The primary predictor of interest was DHP employer group. Individual-level model adjusters included gender, age, race/ethnicity, education, income, baseline lab test count (ie, A1c, FPG, and OGTT), baseline severity of pre-diabetes, obesity, and mental health comorbidity. Age and gender were obtained from UHC eligibility files. Education, income, and race/ethnicity were estimated by UHC using a proprietary algorithm that incorporated geographic locators (zip codes), consumer survey information, census income data, and first, middle, and last names.

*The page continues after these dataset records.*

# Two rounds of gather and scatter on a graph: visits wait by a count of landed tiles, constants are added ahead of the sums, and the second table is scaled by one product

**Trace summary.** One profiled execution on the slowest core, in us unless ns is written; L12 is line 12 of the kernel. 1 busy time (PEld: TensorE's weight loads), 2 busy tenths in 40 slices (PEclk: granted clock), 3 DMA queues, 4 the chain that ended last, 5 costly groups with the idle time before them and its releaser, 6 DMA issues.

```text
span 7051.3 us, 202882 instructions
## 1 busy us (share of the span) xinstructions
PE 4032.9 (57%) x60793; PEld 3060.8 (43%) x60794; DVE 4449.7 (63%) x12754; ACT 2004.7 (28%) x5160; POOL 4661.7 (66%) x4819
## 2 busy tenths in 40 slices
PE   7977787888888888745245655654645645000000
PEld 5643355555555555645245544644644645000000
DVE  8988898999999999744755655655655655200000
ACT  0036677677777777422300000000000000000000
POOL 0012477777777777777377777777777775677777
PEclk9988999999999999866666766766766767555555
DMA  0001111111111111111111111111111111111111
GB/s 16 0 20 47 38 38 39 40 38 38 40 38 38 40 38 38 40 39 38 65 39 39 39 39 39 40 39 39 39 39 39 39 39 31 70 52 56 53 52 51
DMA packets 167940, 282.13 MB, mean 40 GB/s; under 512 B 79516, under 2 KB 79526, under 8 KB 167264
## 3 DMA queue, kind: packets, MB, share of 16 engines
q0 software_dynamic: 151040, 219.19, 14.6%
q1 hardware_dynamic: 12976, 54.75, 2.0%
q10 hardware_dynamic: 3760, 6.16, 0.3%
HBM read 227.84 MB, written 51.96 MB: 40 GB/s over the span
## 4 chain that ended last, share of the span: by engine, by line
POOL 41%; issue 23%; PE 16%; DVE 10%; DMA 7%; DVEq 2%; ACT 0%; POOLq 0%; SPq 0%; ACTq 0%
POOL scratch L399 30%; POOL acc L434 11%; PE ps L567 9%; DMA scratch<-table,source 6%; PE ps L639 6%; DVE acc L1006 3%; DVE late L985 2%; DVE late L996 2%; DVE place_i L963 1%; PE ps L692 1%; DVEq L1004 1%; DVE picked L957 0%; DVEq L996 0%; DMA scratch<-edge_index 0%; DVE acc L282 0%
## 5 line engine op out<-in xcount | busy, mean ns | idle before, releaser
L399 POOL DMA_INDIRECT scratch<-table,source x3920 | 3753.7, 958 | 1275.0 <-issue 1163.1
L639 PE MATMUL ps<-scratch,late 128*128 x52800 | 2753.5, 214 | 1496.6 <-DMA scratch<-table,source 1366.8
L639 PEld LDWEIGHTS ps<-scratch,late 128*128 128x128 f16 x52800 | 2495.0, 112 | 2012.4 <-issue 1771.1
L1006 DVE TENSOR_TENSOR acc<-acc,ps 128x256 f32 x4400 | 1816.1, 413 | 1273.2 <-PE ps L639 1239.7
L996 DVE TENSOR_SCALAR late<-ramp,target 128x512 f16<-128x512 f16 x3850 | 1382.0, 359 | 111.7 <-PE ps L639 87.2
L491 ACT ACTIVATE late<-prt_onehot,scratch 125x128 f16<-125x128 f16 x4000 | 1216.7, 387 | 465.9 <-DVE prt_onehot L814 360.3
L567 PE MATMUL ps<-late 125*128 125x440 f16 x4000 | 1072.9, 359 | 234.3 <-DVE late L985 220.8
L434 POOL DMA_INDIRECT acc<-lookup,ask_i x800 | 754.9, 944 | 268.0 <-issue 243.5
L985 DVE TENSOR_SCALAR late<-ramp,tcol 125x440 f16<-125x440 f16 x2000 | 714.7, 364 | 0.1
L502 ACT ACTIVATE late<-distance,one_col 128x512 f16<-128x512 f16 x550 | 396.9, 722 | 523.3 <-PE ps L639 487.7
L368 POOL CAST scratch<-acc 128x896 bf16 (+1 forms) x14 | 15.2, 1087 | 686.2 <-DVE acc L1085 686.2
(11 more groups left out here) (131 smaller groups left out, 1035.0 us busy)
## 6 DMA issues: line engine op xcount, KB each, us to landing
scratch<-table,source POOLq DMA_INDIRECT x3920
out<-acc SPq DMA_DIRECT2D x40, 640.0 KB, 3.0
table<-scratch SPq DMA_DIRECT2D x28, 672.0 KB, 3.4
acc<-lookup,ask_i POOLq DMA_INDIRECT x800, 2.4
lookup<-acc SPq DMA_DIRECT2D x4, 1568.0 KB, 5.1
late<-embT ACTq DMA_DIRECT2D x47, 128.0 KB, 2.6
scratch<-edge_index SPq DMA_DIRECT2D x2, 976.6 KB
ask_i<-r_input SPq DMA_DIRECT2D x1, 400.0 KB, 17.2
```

We obtained the average number of baseline A1c/FPG/OGTT labs from claims data and defined the baseline pre-diabetes severity, or degree of dysglycemia, as ‘high’ if A1c was 6%–6.4% or FPG was 110–125 mg/dL at baseline or ‘low’ if baseline A1c was 5.7%–5.9% or FPG was 100–109 mg/dL. When both A1c and FPG results were available, we used A1c as the primary stratification variable for the ‘high’ versus ‘low’ severity classification. Comorbidities such as obesity (body mass index ≥30 kg/m2) and mental health conditions (schizophrenia, depression, anxiety and post-traumatic stress disorder) were defined as one or more ICD-9-related diagnoses from inpatient or outpatient claims.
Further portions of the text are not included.